Beyond physical harm, however, Sattar says telling someone they are deficient in vitamin D could cause needless anxiety.
"If it were me, I'd be scratching my head. Am I doing something wrong? Should I go spend more time in the sun? Should I be eating certain foods? So that's a hazard by itself," he says.
Someone who looks deficient in D might be prescribed supplements and further testing, increasing costs.
"I think this does need to be looked at carefully," Sattar says.
Holmes and his team wanted to see how well the new tests performed compared to an older, more expensive, and more time-consuming reference method. They were hoping the hospital could switch to one of the newer tests to save money and time.

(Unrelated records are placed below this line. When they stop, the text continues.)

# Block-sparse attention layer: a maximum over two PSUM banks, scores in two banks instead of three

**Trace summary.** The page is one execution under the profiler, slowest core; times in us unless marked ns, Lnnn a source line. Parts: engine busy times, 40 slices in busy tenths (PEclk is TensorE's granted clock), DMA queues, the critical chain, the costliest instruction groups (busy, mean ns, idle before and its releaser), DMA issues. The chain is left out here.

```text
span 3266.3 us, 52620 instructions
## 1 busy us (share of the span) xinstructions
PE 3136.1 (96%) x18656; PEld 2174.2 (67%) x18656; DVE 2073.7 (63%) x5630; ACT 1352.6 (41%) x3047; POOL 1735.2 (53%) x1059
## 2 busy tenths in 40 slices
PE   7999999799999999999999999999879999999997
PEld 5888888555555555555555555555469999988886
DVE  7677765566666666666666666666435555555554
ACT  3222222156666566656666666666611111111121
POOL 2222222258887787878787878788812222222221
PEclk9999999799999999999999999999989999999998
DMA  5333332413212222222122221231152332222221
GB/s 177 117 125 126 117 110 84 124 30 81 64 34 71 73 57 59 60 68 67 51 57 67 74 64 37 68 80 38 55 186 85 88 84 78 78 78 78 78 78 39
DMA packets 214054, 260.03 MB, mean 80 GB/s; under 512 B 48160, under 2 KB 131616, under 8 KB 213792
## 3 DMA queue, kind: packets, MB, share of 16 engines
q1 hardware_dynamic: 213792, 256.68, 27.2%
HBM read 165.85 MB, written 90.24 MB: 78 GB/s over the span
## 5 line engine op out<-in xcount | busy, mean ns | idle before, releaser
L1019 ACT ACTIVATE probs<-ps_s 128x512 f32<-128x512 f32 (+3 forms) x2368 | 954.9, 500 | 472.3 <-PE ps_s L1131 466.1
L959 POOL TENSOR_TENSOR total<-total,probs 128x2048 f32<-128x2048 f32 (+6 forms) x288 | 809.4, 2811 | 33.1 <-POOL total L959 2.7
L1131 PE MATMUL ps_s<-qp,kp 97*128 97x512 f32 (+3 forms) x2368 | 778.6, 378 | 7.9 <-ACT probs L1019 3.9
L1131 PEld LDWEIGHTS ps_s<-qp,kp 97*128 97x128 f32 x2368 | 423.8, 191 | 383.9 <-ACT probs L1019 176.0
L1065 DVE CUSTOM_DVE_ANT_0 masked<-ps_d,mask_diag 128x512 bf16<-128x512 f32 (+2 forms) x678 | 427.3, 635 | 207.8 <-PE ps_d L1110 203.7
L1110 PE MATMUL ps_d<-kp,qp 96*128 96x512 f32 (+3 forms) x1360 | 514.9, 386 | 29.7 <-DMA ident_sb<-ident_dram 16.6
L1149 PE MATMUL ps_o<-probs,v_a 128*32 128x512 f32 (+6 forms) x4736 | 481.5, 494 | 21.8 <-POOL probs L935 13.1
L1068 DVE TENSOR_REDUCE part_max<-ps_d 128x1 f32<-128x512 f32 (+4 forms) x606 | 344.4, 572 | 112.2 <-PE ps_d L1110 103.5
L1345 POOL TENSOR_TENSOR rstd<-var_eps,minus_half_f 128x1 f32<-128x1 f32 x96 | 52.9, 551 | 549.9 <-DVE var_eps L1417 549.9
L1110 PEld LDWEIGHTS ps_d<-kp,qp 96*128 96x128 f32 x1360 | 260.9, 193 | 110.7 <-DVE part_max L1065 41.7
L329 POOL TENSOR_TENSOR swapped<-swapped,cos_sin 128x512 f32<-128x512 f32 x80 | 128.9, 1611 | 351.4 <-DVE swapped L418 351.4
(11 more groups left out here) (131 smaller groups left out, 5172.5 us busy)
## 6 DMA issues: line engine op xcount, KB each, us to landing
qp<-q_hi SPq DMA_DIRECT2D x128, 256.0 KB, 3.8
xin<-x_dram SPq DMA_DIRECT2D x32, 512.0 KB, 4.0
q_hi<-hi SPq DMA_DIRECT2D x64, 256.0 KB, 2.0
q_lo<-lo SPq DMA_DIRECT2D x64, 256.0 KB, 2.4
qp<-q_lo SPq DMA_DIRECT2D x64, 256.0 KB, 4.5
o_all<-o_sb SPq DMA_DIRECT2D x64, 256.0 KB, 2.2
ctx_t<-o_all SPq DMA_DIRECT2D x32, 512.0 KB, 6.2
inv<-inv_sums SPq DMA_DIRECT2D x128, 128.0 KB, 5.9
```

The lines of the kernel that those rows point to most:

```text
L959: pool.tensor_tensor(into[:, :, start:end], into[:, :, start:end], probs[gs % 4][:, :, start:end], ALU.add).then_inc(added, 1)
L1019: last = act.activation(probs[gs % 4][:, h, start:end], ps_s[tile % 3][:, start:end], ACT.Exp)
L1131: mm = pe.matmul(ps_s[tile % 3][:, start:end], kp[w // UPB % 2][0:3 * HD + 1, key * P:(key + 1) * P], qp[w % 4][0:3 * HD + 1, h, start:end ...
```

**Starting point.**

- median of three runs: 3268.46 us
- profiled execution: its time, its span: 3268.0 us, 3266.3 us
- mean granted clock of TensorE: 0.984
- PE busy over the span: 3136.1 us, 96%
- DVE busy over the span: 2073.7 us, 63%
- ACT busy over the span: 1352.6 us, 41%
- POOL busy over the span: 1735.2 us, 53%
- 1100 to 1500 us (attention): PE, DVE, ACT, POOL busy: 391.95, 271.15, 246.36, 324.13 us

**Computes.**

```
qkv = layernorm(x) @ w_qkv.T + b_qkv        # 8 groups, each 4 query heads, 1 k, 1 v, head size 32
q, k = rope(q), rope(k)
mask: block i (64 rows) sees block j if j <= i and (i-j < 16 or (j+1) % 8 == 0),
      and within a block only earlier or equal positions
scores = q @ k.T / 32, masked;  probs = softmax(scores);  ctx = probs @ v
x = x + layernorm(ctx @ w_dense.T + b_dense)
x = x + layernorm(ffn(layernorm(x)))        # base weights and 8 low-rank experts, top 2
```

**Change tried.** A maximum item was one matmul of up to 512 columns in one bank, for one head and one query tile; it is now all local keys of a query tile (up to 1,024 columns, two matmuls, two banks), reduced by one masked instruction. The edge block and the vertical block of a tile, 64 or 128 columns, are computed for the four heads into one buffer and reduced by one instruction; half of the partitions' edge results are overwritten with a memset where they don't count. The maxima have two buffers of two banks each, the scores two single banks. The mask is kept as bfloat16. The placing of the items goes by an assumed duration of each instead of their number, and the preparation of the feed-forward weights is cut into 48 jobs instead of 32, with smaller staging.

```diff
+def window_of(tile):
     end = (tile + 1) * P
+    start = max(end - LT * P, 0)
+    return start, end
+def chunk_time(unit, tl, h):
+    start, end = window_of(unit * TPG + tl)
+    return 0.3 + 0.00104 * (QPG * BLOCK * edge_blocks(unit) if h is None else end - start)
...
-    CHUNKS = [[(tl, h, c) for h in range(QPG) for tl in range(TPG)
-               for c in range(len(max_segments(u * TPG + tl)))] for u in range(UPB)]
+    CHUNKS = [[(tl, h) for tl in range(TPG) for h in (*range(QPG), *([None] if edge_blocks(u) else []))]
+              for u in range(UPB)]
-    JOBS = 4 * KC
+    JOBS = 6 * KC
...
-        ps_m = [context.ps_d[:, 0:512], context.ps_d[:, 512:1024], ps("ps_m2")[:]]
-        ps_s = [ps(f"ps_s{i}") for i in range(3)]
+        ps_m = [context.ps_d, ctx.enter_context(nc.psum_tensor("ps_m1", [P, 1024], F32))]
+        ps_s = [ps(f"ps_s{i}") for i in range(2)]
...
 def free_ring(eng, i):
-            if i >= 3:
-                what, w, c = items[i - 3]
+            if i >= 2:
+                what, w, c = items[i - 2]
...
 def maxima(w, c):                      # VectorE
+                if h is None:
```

They ran blood samples from 163 patients on all three tests. The Abbott Architect test was outside an acceptable margin of error -- meaning that the results were either 25% too high or too low, about 40% of the time. The Siemens Centaur2 test was either too high or too low in 48% of samples. In many cases, the newer tests showed that patients were deficient in vitamin D when the reference test indicated they were not.
The new tests use blood proteins called antibodies that bind to vitamin D. They're faster because they look for vitamin D in samples of whole blood.
In the older, reference method, vitamin D is separated from the blood and measured. The older test can also measure two different forms of vitamin D: Vitamin D2, which is the form of the vitamin found in fortified foods and in the kind of high-potency supplements that doctors prescribe to treat patients; and Vitamin D3, the form of the vitamin that the body makes naturally after skin is exposed to sunlight. The newer test can't distinguish between the two different types of D.
Holmes says vitamin D2 seems to confuse the tests.
He says the tests' inability to accurately measure that form of the vitamin means that doctors can't tell if their patients are getting any benefit from it or if they're taking their supplements as directed.
"You can't tell if you're making a difference for the patients," Holmes says.
In absolute numbers, the reference test showed 33 patients out of 163 were deficient in vitamin D, while the Abbott test showed 45 people were vitamin D deficient, and the Siemens test pointed to deficiency in 71 patients.
Current guidelines by the Institute of Medicine state a vitamin D level of at least 20 nanograms per milliliter (ng/ml) in the blood as adequate for bone health and overall health. However, other experts, including Holmes, feel that a normal level is 30 ng/ml or higher.
In a statement issued in response to the study, Abbott, the company that makes the Architect test, says the results of the current study depend on the use of a reference test that is "a very hands-on, labor intensive, manual procedure for which there currently is no standard protocol or calibration method. As a result, this leads to variability of results from lab to lab."
"In current studies ... as well as in recent proficiency surveys, the ARCHITECT Vitamin D test showed excellent precision and reproducibility of results from lab to lab," the statement reads.
Siemens is checking the study's accuracy: "Siemens Healthcare Diagnostics is committed to delivering high-quality solutions and services to our customers that enable health care professionals to accurately diagnose, treat, and monitor patients. We are closely reviewing the validity of the claims made in this report along with the design of the methods and analysis used to develop them."
The wholesale price of the newer tests is estimated to cost around $20 to $25, although patients and insurance companies may be charged more. That's about half the cost of the older reference test, experts said, which wholesaled for about $50 a test.
This study was presented at a medical conference. The findings should be considered preliminary, as they have not yet undergone the "peer review" process, in which outside experts scrutinize the data prior to publication in a medical journal.